Barbarros dived them desperately, and Lothor cut him once more with his ax. But neither wound was deep, and the demon came again.
The man who controlled the demons was screaming, "Stop her! Bring me that book!"
Barbarros tried, but though he killed others, he could not reach her. The second blackmane rushed in on them, and a guard screamed as the thing stalked them.
Davin's voice came calm. "Hold your position. If we break now, we die. Hold your position."
The demons closed from either side, both floating just above the ground. Whips lashed out and two guardsmen screamed. Hands held them, but the shield wall broke. Barbarros left his half-strangled man and reached for Keleios. With a muffled clap of thunder and a nose-wrinkling smell, a greater demon stood among them.
The shield wall shattered as the guards ran wildly from the fear spell the demon radiated. Tobin stood trembling at her side, barely able to stand in its presence. Lothor knelt and touched his head to the ground. Barbarros and the other blackmane also knelt, staring upward at the thing. It looked like a praying insect, but with hands where front claws would have been and a great battle-ax gripped in its hands. The thing stood over ten feet tall. It turned round insect eyes this way and that, rotating its triangular head almost completely round. Its voice rolled out of its thin insectlike body. "Who summons me?"
Keleios said, "I do."
"What task will you have me do?"
"Defeat the demons that the invaders send against us."
"And what am I to be paid for this task?"

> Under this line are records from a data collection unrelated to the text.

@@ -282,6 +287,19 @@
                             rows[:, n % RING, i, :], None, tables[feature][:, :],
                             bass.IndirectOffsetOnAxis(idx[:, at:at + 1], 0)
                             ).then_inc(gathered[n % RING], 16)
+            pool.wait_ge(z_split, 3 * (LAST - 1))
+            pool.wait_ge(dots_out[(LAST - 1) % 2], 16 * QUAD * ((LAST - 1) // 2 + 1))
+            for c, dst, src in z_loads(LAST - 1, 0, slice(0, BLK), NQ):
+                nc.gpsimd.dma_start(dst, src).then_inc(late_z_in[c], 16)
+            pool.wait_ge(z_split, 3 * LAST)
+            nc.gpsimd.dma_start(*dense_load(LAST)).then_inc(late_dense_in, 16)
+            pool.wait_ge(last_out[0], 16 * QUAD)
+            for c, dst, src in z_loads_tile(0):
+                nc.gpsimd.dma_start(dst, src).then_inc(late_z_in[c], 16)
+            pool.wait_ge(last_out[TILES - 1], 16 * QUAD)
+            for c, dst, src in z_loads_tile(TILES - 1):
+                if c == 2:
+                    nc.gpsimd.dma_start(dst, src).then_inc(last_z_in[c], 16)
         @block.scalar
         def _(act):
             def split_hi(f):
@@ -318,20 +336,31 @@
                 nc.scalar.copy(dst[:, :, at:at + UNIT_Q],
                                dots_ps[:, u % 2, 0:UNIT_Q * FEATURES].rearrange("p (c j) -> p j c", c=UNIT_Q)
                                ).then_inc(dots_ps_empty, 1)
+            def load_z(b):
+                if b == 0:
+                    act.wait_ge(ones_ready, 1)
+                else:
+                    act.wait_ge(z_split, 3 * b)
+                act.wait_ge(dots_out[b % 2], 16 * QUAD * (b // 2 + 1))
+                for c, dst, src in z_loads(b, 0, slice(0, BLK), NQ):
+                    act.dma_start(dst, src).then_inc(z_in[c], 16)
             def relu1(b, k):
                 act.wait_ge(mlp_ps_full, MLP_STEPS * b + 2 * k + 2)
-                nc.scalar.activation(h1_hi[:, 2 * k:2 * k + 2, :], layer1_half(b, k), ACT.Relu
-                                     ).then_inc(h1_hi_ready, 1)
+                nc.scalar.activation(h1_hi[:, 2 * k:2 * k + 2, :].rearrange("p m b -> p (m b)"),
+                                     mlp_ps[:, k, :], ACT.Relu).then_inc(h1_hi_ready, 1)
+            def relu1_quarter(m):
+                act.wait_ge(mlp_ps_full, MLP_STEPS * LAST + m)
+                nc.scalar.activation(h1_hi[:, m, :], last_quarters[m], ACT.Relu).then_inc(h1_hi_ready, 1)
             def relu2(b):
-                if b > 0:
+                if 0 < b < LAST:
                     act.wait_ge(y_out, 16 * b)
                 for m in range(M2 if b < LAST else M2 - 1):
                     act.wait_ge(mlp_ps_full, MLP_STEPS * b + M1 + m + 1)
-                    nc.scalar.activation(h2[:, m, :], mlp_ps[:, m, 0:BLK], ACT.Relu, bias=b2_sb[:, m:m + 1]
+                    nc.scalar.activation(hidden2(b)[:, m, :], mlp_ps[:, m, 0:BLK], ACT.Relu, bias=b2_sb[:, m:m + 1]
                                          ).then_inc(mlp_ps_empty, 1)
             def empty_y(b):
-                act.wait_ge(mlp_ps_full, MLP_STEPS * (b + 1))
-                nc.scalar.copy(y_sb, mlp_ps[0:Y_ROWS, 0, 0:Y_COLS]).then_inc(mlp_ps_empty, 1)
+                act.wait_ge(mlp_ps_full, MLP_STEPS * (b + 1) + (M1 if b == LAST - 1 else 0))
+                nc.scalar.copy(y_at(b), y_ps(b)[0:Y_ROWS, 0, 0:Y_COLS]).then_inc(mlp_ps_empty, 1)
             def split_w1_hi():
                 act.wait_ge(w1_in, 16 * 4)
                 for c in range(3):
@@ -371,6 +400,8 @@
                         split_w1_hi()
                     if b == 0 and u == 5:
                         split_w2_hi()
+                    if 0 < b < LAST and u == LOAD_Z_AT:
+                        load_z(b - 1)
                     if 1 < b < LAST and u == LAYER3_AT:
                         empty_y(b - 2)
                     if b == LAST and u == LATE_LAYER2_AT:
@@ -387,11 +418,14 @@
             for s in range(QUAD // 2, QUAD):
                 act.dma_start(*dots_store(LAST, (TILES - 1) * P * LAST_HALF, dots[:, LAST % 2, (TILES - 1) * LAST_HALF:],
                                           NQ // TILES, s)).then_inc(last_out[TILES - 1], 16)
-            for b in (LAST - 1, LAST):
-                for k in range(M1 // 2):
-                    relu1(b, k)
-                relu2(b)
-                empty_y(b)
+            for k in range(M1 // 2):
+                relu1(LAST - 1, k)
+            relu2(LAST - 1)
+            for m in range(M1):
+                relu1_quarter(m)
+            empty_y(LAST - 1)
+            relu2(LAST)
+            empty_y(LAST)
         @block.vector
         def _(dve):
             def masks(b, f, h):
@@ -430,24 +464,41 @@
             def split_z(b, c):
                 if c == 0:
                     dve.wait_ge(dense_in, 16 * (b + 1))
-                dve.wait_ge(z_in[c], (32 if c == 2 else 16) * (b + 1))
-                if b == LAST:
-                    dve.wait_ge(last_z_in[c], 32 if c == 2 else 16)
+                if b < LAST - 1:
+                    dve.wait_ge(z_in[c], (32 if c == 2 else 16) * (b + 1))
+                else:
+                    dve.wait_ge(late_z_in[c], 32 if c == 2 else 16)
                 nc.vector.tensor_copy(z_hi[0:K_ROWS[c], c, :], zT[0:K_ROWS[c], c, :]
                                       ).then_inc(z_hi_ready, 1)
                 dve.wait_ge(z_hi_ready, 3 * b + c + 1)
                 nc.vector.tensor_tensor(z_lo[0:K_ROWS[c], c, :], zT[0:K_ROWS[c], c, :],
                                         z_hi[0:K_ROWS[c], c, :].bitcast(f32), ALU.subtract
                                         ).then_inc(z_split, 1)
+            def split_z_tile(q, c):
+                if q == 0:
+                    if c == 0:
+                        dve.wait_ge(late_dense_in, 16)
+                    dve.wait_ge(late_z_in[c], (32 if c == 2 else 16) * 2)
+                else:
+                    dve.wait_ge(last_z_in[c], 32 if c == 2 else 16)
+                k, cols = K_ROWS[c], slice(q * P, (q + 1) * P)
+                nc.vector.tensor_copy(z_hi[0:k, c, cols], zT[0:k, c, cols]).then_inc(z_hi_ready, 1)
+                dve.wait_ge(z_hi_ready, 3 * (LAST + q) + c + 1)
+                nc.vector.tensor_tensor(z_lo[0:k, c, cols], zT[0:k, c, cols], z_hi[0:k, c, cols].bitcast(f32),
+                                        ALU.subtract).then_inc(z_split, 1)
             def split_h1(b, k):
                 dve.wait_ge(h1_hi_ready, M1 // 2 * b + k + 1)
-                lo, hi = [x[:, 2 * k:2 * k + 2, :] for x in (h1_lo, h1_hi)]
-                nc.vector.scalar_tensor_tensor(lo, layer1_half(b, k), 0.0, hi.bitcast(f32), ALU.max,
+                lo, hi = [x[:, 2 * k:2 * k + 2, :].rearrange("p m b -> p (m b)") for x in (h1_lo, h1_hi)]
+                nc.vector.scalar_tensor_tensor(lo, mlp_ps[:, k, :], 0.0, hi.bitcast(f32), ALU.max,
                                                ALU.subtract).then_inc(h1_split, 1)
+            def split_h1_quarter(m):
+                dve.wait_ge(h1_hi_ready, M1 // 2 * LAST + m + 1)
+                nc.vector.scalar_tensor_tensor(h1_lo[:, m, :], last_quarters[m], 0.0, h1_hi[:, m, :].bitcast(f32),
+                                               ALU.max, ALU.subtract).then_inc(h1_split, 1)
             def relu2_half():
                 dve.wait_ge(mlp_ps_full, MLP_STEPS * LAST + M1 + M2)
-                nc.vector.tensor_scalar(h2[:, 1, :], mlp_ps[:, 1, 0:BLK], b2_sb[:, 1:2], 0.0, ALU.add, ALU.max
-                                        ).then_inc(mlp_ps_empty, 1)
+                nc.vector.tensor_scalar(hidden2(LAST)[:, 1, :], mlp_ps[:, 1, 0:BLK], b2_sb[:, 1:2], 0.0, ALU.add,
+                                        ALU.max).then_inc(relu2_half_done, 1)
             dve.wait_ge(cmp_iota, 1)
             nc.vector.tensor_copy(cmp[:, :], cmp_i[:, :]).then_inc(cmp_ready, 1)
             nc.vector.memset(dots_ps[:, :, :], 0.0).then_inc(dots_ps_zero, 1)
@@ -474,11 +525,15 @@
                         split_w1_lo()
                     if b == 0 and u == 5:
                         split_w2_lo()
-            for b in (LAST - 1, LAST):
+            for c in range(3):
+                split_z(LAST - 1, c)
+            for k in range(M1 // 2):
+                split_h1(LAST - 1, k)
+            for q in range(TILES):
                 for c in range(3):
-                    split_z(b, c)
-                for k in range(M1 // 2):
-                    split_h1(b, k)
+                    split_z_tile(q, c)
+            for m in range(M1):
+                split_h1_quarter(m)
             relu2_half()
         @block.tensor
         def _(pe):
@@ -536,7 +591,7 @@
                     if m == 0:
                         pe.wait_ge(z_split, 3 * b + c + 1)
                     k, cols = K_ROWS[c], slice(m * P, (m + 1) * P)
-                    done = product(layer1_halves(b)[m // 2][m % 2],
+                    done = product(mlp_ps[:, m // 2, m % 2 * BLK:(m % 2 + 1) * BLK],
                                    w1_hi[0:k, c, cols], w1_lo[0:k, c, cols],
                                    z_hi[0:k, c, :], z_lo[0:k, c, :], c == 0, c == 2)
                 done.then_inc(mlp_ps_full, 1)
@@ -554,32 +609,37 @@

"Nothing. You are mine to command, Nezercabukril."
He hissed, mouth parts clacking. "Nothing! You overstep your bounds, woman." He walked over, towering above her. "You stand without circle or charm. It is you who are mine."
"No, Nezercabukril, by the book that summoned you am I protected."
He swung the great white ax with its haft of bone, and it dug into the ground beside her. Her eyes closed, but she did not move. She now stood alone before him. The demon freed his ax from the ground and said, "I am yours to command, for now." He raised the ax, and it flashed in the moon's light. "You will come to me soon; then I will be paid."
She replied, "The future is only possibilities, Nezercabukril; go do as I bid."
The great white demon, seemingly carved of bone, turned to the first blackmane. "Get out and do not return this night."
The demon vanished.
Barbarros groveled before him, "Master, please grant me a death before you send me away."
"Speak."
"The woman, she is Nightseer. Twice I have been cheated of her death; let it not be three times, Master of Bones."
"That is one thing that I cannot grant tonight."
Barbarros screamed, gnashing his teeth, and vanished.
The ground trembled, and the white demon looked down. "I have done your task; send me back."
"They will gate in more demons. I will need you."
The demon laughed deep in its throat. "There will be no more demons here tonight."
"I warn you, Nezercabukril, do not lie to me."
He laughed, "Warn me. You command me tonight, but do not let it give you delusions of grandeur. I do not lie." The ground trembled again, stones buckling on the courtyard. "Where devils come, demons do not. Release me."
"Devils? What do you mean?"
The courtyard exploded upward in a great tower of flame. The leering face of a devil rode the flames and began to form a body from them.
Nezercabukril said, "That is what I mean."
She whispered, "Begone."
The demon gave a mocking bow, and said, "Thank you, and may you enjoy my master's attentions, personally." With that he vanished.